If a preacher can’t speak openly about the importance of love during a wedding ceremony then we’re royally screwed!!

Now, what I’m about to say next is in no way a slur on the young lady I’m referring to. Indeed, the conversation I had with her was one of the many highlights of my evening (once again, great job Anita!!). I’ve thought long and hard about how to effectively convey this point without including her comments but unfortunately it isn’t possible. After discussing topics ranging from work, to going out, to upbringing and education, we naturally arrived at the topic of relationships. She informed me that she had recently broken up with someone, so I asked her what happened. Many would have simply said sorry and moved on. Not me. I always like to know what happened. Why? Because it further helps me understand and empathise with our society. Myself? I’m divorced and rarely able to see my daughter. There are others like me. That’s our story so far, and that’s our very grim reality – a small but unfortunate segment of the world we live in.
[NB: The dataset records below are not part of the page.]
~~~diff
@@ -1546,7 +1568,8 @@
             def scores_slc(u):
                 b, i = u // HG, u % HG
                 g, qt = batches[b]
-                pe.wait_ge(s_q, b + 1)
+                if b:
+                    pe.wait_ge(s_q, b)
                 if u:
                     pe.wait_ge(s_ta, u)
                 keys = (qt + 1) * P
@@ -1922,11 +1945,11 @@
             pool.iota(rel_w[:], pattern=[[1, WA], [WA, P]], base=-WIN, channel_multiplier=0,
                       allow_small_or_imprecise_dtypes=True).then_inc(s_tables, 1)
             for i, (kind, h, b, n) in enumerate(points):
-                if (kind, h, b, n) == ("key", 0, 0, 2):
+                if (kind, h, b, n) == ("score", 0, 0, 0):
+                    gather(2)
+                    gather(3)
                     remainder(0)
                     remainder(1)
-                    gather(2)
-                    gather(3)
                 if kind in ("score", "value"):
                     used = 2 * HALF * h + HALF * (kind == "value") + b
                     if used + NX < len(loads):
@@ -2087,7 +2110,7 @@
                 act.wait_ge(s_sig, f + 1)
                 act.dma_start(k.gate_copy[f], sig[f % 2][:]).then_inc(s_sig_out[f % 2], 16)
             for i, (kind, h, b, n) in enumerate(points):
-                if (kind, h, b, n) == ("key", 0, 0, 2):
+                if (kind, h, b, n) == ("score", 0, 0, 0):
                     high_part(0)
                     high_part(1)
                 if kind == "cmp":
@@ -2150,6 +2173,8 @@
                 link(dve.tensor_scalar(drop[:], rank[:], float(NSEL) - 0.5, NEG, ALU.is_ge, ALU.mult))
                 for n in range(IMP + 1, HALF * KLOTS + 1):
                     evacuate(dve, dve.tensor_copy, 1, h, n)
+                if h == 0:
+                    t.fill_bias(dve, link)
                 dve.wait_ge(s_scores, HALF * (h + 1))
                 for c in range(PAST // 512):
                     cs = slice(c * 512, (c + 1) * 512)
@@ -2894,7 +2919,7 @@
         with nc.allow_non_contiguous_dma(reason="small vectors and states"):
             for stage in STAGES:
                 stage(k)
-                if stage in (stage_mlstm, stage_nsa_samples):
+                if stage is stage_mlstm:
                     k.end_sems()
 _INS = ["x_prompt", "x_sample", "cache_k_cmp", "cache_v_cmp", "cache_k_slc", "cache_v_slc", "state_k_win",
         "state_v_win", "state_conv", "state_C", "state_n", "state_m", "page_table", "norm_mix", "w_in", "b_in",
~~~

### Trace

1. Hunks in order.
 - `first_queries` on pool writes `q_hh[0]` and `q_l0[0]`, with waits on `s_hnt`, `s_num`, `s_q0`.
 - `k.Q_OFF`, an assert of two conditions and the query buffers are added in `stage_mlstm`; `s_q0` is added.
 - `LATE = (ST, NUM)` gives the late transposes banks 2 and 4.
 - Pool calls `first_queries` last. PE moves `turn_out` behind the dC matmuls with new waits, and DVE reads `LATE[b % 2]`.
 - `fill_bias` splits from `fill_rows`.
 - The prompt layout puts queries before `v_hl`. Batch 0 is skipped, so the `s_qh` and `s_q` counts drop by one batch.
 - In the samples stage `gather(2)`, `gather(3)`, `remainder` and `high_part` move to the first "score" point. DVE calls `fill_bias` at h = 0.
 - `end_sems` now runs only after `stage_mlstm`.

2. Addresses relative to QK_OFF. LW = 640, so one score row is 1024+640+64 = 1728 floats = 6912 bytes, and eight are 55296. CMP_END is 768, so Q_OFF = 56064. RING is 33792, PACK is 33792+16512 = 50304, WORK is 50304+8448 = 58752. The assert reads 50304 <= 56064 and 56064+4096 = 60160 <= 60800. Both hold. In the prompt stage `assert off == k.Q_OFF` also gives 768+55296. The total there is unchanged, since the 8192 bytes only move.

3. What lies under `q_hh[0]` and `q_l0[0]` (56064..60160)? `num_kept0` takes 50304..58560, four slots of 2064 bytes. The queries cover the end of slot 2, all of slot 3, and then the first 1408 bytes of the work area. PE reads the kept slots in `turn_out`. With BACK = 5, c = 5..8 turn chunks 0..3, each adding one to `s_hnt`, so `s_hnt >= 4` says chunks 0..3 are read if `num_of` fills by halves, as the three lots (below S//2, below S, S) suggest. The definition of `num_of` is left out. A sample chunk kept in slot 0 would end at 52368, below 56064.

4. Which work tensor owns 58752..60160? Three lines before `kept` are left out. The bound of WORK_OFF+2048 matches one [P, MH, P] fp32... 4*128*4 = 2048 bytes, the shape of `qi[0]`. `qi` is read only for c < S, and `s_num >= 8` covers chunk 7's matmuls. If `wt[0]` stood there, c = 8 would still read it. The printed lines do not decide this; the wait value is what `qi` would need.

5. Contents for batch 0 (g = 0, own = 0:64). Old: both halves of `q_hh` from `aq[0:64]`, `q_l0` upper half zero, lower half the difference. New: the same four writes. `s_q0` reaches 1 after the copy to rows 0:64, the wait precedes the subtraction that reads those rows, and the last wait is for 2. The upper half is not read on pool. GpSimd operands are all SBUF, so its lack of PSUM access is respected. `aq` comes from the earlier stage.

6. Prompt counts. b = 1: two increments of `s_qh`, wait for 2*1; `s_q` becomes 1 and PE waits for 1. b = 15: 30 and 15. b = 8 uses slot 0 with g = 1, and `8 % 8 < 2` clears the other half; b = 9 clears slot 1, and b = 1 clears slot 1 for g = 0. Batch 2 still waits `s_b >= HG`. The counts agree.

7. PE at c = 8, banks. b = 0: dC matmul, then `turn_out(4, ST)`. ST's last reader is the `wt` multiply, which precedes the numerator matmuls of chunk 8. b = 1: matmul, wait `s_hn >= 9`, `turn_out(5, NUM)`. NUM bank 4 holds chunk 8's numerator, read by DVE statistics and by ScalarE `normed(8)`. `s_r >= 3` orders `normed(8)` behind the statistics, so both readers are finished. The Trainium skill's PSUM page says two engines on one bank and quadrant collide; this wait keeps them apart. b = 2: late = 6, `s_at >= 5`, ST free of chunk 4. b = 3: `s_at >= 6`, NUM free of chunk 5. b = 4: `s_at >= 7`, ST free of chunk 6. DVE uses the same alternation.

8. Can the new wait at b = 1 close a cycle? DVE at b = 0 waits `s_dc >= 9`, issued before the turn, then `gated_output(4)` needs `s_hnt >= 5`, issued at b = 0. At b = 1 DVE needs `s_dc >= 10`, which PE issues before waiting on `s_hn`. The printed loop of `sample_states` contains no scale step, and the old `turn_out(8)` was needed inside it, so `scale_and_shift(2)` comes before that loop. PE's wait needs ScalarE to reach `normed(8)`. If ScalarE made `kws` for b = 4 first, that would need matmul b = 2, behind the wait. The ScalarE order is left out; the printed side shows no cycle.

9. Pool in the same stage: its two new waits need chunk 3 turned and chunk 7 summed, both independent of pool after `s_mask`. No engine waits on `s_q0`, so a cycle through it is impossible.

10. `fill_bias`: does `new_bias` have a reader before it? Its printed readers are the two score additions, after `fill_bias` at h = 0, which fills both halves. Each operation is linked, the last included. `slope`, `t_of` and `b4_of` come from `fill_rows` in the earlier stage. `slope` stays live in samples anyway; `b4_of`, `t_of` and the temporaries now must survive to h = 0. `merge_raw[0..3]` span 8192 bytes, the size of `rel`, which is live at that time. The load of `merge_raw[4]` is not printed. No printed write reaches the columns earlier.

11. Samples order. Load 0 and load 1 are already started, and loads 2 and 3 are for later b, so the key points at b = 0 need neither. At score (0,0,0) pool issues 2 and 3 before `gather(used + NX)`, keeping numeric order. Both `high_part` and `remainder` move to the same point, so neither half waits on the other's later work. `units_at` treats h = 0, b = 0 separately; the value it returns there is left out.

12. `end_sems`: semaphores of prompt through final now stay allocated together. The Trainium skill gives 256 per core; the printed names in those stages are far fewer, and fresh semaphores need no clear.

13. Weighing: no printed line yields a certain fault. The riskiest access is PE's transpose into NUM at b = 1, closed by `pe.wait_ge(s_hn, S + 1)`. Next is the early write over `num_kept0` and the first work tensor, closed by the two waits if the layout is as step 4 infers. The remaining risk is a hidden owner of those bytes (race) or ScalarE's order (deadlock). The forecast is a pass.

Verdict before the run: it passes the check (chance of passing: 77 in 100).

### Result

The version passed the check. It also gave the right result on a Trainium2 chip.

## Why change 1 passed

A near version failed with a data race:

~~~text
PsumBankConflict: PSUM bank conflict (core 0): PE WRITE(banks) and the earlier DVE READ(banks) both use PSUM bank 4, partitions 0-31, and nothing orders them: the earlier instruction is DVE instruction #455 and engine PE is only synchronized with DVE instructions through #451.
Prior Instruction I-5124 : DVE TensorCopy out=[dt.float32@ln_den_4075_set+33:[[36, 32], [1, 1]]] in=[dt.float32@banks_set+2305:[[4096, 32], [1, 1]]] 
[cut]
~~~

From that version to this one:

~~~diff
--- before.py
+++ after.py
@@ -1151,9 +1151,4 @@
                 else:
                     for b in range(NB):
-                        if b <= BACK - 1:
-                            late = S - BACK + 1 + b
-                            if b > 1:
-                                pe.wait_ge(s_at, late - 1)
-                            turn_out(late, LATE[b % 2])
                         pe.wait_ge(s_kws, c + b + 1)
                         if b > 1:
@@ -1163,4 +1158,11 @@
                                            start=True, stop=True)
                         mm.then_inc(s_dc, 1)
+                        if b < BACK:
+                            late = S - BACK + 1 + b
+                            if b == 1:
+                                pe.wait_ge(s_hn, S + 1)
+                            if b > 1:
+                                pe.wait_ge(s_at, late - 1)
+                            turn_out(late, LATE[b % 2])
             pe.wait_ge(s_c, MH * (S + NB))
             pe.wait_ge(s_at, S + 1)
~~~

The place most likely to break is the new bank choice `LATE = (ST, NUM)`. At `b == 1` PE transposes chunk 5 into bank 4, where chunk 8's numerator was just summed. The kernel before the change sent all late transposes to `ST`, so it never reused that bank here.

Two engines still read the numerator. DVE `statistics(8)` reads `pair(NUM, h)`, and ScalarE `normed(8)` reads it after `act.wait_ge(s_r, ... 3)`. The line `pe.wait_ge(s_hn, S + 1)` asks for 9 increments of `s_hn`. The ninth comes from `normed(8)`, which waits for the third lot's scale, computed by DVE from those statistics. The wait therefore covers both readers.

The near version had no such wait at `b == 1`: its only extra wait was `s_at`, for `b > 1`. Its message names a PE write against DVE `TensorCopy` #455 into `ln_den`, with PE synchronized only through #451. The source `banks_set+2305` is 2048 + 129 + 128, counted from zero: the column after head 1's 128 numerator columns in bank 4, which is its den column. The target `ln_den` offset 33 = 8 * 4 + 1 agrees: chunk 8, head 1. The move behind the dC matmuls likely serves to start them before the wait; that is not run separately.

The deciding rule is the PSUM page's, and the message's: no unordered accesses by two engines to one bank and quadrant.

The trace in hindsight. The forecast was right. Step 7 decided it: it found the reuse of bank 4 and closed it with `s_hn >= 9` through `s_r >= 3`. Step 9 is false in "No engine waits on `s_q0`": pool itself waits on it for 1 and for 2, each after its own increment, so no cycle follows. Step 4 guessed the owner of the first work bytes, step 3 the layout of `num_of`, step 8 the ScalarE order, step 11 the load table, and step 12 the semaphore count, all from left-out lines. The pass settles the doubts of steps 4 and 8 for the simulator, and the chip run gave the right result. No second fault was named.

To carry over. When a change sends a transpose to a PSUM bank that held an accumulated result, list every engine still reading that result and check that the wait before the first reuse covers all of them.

Back to the matter at hand.

When I asked her what happened she more or less told me she felt uncomfortable in the relationship because she was earning more than him (her ex). In truth my old self would have fully understood and agreed with her. But fortunately, my mindset is a lot different these days. Rather aghast, our conversation proceeded as such;

Me: “I see. But…hang on…I’m not sure I understand. Was he lazy or something?”

Her: “Not at all. He has a good job and he works hard.”
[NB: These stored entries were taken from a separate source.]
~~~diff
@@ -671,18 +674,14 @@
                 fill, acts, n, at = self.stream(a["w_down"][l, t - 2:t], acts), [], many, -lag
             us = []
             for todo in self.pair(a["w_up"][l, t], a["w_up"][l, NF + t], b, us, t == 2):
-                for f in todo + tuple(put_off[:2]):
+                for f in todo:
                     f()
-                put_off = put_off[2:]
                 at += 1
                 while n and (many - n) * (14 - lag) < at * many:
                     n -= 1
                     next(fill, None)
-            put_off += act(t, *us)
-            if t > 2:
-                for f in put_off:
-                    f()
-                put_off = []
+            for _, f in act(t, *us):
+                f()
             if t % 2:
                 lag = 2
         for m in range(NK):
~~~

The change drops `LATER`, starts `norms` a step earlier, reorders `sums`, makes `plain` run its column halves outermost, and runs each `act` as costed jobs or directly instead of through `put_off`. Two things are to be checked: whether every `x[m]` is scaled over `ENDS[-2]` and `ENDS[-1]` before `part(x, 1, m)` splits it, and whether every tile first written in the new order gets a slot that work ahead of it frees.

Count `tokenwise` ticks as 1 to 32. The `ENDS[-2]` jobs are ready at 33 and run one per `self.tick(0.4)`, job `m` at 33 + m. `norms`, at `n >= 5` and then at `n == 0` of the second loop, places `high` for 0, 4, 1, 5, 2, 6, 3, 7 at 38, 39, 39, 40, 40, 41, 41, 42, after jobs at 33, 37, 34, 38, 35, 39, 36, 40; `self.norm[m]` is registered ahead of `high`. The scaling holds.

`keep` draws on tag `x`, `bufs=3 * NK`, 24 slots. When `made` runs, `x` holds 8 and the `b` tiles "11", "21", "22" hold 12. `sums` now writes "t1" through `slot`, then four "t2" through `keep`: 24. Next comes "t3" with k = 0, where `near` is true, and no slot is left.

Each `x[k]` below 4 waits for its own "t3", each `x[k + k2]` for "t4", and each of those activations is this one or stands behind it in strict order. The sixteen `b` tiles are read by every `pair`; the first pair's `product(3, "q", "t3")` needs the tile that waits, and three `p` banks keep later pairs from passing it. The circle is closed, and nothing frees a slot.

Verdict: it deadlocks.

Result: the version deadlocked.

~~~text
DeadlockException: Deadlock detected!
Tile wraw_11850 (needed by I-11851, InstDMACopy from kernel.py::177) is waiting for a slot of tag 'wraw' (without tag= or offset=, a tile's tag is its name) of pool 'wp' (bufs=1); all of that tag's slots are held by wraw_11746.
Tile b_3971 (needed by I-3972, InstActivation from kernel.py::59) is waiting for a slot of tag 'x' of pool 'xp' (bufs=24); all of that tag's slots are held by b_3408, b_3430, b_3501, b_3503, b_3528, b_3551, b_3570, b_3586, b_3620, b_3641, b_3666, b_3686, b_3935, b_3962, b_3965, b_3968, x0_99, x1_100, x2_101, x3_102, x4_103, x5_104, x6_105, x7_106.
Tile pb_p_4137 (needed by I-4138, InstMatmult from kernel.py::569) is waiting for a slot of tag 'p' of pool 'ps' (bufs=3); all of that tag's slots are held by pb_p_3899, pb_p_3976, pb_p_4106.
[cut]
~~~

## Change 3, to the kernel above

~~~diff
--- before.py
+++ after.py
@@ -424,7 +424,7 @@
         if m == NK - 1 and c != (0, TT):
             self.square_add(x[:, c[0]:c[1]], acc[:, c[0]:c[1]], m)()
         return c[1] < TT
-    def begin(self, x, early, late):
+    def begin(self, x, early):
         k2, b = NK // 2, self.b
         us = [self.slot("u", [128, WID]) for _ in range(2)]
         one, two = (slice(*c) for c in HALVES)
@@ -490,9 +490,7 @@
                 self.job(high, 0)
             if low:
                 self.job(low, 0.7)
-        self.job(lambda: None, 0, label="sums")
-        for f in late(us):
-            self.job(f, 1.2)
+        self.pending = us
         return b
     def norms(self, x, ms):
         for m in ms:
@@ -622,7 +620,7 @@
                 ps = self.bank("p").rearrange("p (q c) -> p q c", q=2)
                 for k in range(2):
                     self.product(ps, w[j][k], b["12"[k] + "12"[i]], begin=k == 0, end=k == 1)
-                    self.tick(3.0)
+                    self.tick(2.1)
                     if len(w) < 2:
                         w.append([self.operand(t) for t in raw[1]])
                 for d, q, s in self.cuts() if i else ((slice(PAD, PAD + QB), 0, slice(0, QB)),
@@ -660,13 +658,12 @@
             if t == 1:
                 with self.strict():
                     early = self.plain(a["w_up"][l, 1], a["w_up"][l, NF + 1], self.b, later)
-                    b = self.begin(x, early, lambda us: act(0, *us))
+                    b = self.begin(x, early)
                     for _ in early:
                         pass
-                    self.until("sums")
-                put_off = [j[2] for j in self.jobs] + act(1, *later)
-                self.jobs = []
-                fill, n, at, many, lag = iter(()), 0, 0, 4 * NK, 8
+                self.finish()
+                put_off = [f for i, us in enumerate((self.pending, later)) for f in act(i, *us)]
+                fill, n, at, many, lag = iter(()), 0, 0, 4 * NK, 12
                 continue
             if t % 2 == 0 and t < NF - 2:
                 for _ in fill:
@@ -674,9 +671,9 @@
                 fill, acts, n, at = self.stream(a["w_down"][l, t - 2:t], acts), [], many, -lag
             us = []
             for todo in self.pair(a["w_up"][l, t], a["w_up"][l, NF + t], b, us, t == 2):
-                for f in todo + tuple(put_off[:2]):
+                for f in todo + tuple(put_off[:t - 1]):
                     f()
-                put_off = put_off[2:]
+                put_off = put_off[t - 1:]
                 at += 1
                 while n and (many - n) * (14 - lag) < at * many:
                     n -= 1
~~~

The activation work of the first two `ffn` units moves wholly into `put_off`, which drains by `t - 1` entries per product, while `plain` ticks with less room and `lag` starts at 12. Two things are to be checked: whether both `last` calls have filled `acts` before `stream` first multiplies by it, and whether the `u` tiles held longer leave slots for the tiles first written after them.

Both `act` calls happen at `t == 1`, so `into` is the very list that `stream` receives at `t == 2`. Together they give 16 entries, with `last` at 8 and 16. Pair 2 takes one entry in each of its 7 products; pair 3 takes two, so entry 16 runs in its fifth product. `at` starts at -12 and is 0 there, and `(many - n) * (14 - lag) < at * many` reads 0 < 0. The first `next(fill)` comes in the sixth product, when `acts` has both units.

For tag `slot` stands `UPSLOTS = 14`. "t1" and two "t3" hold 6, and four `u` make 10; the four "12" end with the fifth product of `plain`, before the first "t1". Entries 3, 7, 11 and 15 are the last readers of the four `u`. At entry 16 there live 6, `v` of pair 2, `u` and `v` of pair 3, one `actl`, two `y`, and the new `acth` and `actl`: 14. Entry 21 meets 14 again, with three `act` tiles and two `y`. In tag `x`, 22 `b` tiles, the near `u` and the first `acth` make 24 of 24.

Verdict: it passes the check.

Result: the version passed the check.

Me: “So he had a good job, and he was hard working……. but you felt uncomfortable because you were earning more than him??!”

Her: “Yea, I found that I couldn’t respect him because I was earning more than him. And I know how ambitious I am so I know I will always be earning much more than him. I just couldn’t respect him.”
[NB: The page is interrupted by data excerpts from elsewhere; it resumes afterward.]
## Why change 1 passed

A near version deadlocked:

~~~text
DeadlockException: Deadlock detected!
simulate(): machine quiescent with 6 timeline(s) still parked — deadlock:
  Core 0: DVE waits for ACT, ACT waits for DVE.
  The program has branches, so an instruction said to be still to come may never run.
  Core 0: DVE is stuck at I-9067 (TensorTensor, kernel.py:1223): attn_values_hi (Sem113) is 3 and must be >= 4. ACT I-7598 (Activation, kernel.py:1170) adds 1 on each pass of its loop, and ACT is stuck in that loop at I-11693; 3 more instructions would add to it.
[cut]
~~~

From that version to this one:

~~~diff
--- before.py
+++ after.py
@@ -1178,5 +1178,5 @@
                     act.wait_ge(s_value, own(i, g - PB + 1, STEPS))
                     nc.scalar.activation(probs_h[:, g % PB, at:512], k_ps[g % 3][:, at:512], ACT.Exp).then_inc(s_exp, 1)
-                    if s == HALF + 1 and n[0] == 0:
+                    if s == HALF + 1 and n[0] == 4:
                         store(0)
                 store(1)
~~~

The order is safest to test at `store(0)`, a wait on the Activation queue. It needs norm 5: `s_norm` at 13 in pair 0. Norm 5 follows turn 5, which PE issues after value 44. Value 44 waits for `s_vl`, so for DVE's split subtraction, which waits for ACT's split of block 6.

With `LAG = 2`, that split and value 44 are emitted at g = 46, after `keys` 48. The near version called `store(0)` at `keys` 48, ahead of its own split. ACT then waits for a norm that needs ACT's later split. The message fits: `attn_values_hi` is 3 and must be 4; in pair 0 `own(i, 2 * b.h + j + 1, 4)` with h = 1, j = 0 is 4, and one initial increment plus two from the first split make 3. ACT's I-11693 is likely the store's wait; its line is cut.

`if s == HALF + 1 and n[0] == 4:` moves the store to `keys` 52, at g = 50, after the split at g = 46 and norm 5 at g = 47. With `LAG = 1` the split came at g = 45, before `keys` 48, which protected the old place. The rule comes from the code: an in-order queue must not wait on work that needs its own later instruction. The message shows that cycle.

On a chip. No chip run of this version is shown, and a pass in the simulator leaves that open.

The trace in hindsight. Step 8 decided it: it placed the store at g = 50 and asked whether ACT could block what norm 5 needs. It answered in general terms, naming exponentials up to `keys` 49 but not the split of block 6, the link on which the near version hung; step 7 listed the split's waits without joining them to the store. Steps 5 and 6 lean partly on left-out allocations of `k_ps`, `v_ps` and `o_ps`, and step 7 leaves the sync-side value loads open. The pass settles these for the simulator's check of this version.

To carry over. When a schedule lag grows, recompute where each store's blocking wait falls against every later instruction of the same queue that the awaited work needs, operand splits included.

Me: “Are you sure there was no other reason?”

Her: “Yea, that was it.”

Long pause

Me: “I’m really sorry to have to say this, but I just feel that I have to. Hope you don’t mind”.

Her: “Not at all. Please feel free.”

Me: “You’re a lovely person, and from what I can see very intelligent. I’m also so impressed by what you’ve achieved in your life. But please allow me to give you a little advice. If you’re with someone who works hard and earns a decent wage, so long as he is loving, supportive and always encourages you to fulfill your potential and succeed in your career and life, you should hold on to him. If you continue to focus so much on money then the likelihood of you ending up with someone that doesn’t really love you at all is fairly high.”

 

Fortunately for me she didn’t slap me on the face and tell me to get stuffed, but rather paused for a few seconds before saying she agreed with me. Deciding it was better not to delve any further for fear of going too far, I swiftly moved on to another topic of discussion.

My point here is this – in a world wherein the thirst for material gain and the appearance of success is fast becoming the only acceptable norm, we are in grave danger of losing touch with the most important thing of all – love. Again, many years ago I would most likely have been in absolute agreement with her. For I believed all that mattered was one’s career and the amount one had in the bank. Ambition and results were the be-all and end-all. But was I happy? Not at all. Did I have any peace of mind? Never. And did it affect my relationships? Absolutely! So much so that I put career before family. Result? Several years of loneliness, anxiety, fear, a distinct lack satisfaction, and regret.

Bishop Curry is spot-on. There is absolutely nothing more important than love – nothing!!

Have you ever stopped to wonder why there is so much loneliness in our world today?  Look around and tell me what you see – loneliness, suspicion and fear for most parts. The community spirit as we know it has basically vanished. Nobody wants to make the effort to get to know other people any more.

Are we really okay with the state of today’s society?

Are the likes of Zara Tindall, visibly horrified by what she was hearing during that wedding sermon, okay with the replacement of love with fear, dread, suspicion, and loneliness?? Maybe so. I guess they aren’t affected by the various strains and ills that pervade the lives of most Britons today.

One question raged through my mind during that sermon – ‘will they listen?’. By they I mean us – all of us – royal family, politicians, entertainers, business tycoons, ordinary people like you and I.
Did we listen?

Or will we continue to think that everything is okay?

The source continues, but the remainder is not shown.